(Dataset records)
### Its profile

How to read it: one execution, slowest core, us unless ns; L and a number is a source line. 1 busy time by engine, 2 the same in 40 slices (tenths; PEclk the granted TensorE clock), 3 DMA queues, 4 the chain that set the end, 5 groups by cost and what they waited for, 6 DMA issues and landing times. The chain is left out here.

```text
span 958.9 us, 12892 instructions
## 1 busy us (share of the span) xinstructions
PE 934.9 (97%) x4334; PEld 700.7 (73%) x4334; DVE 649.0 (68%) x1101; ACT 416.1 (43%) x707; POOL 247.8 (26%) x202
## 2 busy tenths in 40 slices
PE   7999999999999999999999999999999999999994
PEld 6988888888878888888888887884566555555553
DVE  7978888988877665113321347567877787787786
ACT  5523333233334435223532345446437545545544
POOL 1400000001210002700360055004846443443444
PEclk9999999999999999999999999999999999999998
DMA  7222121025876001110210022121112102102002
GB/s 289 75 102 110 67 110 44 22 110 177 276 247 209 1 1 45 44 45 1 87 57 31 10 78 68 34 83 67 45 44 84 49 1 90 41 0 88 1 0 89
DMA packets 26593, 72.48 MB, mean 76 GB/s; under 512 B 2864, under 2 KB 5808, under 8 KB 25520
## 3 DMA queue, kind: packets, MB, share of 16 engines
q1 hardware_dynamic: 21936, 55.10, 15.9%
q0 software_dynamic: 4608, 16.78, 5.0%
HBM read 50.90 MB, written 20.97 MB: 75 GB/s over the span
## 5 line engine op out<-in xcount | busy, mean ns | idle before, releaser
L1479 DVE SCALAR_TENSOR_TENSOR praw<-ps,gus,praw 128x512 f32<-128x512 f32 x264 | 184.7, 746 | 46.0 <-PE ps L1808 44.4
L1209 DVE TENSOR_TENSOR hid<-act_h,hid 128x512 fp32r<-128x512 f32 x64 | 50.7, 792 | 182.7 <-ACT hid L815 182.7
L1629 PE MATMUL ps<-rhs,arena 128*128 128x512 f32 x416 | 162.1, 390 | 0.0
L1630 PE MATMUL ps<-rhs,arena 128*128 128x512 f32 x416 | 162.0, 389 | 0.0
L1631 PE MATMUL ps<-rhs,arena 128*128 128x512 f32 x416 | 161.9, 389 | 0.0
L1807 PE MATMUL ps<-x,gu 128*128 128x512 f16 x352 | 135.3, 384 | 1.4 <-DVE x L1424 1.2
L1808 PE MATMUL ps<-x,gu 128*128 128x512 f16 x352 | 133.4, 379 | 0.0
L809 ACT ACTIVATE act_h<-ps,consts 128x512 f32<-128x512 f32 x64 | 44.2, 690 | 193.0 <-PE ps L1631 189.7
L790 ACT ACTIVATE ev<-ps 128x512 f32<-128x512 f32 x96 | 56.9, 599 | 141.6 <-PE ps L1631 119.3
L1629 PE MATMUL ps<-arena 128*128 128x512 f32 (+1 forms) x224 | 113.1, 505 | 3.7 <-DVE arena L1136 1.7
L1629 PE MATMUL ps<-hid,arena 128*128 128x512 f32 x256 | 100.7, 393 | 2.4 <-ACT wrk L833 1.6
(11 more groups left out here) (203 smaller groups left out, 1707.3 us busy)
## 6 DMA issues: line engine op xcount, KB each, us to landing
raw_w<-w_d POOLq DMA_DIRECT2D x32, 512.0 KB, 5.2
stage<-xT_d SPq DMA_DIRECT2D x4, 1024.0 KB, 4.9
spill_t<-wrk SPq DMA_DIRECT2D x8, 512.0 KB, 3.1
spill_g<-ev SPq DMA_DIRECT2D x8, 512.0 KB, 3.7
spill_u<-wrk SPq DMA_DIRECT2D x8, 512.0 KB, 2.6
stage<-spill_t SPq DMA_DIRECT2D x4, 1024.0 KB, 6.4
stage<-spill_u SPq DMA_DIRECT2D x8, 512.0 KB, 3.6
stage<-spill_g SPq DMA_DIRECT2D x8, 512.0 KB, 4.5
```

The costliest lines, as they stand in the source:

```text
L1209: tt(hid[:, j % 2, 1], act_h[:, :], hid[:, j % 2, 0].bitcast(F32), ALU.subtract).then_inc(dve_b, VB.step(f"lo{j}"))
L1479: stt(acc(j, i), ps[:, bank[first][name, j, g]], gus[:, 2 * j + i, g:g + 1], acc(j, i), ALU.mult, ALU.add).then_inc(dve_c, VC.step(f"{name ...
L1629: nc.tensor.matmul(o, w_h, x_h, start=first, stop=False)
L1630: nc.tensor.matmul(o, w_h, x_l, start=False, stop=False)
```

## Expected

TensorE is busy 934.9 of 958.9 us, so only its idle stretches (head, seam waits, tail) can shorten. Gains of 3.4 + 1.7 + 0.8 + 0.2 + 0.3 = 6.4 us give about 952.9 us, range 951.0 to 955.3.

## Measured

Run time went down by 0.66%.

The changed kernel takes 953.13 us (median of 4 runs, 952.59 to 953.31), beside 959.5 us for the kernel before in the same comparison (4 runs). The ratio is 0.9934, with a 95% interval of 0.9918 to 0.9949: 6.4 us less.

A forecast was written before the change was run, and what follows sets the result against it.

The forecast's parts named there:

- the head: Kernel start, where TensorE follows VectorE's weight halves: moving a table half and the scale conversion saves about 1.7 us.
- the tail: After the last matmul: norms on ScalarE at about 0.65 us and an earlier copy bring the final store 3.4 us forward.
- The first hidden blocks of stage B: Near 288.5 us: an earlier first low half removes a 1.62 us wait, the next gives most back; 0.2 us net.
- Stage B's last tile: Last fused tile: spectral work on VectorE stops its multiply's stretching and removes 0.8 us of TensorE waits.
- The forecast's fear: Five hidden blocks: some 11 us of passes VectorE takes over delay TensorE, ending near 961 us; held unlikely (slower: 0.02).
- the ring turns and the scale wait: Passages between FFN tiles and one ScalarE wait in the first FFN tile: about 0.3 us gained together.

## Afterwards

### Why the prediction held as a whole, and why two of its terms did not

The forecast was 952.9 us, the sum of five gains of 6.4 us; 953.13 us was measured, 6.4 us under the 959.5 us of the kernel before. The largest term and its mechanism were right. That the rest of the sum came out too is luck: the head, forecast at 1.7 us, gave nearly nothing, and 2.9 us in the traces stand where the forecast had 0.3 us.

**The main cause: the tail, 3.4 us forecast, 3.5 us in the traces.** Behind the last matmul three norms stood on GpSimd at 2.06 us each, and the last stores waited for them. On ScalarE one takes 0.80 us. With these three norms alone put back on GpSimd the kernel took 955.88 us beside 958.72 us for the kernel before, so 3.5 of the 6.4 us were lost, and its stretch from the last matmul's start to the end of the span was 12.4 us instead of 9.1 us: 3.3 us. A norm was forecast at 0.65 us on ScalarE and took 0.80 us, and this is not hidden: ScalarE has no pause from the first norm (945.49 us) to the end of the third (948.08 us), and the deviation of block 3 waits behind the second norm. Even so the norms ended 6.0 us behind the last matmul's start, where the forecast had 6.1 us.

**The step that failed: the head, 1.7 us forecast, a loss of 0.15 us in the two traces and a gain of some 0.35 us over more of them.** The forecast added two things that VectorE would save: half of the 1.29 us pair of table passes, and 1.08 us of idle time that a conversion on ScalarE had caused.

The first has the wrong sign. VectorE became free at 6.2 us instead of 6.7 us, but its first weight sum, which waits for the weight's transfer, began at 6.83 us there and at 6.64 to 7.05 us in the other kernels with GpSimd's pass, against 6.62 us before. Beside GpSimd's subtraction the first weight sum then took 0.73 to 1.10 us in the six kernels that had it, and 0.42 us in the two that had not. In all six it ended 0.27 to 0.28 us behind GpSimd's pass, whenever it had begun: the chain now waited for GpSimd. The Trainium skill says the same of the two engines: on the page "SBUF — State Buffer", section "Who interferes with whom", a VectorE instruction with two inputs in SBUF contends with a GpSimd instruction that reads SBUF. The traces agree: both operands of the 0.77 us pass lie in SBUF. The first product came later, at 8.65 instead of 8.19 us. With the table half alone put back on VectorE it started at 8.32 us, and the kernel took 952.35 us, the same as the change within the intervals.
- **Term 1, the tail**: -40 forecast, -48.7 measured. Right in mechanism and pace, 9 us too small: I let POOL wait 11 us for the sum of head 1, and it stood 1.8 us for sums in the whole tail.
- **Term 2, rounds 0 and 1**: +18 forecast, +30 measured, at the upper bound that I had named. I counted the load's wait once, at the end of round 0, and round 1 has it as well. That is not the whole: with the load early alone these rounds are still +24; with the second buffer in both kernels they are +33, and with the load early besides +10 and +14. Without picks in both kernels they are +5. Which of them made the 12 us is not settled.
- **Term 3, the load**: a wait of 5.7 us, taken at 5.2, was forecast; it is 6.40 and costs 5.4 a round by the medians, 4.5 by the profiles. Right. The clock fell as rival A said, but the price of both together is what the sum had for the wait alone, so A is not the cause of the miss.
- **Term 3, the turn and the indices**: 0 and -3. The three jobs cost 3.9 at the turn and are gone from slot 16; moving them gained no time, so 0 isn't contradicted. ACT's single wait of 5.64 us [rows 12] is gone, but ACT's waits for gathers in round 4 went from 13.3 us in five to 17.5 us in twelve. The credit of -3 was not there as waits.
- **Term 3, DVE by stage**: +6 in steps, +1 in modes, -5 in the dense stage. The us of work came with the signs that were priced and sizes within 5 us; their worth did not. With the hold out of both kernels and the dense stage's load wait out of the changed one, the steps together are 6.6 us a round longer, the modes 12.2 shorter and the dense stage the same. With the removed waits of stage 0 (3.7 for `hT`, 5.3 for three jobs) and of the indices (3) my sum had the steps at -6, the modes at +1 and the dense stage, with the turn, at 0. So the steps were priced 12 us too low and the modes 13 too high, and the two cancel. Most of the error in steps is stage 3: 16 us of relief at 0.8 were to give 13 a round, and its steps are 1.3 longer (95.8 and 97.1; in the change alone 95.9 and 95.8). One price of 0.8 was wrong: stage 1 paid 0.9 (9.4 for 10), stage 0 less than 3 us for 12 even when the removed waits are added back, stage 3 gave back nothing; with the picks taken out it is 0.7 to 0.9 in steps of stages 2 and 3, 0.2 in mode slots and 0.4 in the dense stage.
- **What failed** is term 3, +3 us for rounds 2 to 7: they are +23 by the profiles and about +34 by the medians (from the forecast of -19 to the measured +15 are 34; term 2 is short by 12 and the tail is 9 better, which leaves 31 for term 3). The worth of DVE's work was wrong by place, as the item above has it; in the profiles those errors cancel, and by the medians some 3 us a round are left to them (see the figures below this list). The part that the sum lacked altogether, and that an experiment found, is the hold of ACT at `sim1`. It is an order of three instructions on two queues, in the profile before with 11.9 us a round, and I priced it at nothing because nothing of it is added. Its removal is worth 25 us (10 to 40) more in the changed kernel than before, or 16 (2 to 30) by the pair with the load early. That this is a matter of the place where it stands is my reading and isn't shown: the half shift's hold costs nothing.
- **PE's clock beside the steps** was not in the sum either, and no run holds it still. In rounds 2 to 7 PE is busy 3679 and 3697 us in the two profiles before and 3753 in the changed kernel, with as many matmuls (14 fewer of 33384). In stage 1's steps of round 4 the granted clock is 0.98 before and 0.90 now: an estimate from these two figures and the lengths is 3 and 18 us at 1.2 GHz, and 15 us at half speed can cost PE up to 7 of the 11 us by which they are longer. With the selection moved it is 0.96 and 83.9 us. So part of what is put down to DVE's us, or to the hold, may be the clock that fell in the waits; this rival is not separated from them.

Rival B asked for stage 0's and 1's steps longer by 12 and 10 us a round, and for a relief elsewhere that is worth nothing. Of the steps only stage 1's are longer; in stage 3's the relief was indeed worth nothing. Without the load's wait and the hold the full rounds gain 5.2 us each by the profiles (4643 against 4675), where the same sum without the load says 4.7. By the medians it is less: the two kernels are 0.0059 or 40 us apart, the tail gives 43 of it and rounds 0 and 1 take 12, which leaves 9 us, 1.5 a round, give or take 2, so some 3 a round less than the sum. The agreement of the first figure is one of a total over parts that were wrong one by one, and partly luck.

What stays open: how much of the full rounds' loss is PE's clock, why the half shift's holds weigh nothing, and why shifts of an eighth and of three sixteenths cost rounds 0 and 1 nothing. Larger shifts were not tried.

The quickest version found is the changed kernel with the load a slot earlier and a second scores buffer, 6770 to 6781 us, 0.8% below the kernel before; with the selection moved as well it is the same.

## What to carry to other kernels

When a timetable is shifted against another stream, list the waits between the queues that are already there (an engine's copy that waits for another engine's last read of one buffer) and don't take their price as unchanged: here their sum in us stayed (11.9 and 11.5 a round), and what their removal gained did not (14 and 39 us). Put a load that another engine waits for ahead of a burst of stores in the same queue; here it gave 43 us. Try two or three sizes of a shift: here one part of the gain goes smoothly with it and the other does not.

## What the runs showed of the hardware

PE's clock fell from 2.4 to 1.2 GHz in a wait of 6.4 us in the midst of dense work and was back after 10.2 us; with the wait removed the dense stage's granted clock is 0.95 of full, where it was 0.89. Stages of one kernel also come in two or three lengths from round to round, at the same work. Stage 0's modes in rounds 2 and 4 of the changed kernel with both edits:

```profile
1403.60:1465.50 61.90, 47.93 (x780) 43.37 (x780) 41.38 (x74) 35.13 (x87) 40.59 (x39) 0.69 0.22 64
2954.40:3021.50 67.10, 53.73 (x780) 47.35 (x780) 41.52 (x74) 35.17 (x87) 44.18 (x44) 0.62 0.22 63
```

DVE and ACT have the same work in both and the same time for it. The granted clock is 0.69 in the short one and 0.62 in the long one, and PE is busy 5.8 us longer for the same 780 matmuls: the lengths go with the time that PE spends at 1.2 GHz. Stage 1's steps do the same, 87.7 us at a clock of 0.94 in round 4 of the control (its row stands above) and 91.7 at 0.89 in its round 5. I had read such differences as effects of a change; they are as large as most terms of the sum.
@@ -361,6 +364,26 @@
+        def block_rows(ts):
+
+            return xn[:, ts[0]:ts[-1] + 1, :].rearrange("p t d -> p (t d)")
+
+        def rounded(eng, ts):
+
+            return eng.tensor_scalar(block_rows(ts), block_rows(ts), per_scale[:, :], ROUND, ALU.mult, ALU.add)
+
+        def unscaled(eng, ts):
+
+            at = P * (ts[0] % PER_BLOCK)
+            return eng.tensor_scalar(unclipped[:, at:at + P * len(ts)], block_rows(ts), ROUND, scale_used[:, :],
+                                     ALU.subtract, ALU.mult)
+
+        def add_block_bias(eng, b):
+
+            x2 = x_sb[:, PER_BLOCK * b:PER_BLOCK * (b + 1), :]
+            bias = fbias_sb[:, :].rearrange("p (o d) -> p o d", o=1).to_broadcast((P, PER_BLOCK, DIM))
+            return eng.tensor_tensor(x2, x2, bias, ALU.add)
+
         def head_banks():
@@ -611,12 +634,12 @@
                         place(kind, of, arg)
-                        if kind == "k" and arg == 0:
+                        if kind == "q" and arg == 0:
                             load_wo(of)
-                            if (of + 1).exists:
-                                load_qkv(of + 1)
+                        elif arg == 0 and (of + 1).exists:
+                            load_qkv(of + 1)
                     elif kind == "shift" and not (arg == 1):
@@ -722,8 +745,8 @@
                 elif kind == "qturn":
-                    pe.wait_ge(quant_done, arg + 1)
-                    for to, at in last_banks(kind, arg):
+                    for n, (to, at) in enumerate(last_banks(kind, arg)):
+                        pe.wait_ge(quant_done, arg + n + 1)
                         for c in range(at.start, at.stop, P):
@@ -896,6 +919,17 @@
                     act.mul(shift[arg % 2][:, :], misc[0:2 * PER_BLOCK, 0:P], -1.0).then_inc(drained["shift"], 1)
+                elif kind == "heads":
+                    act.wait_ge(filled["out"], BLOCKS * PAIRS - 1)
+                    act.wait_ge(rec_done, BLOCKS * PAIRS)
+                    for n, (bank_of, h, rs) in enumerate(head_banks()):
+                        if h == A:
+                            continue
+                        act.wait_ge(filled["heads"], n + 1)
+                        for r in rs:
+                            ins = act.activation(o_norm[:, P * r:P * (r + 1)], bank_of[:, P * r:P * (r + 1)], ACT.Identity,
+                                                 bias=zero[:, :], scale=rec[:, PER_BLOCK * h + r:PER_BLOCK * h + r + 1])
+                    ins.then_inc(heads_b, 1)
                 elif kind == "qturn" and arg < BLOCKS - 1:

* Exercise requirements:
Look through the entries above; copy every line holding the string "written".

* Result of this task:
HBM read 50.90 MB, written 20.97 MB: 75 GB/s over the span
A forecast was written before the change was run, and what follows sets the result against it.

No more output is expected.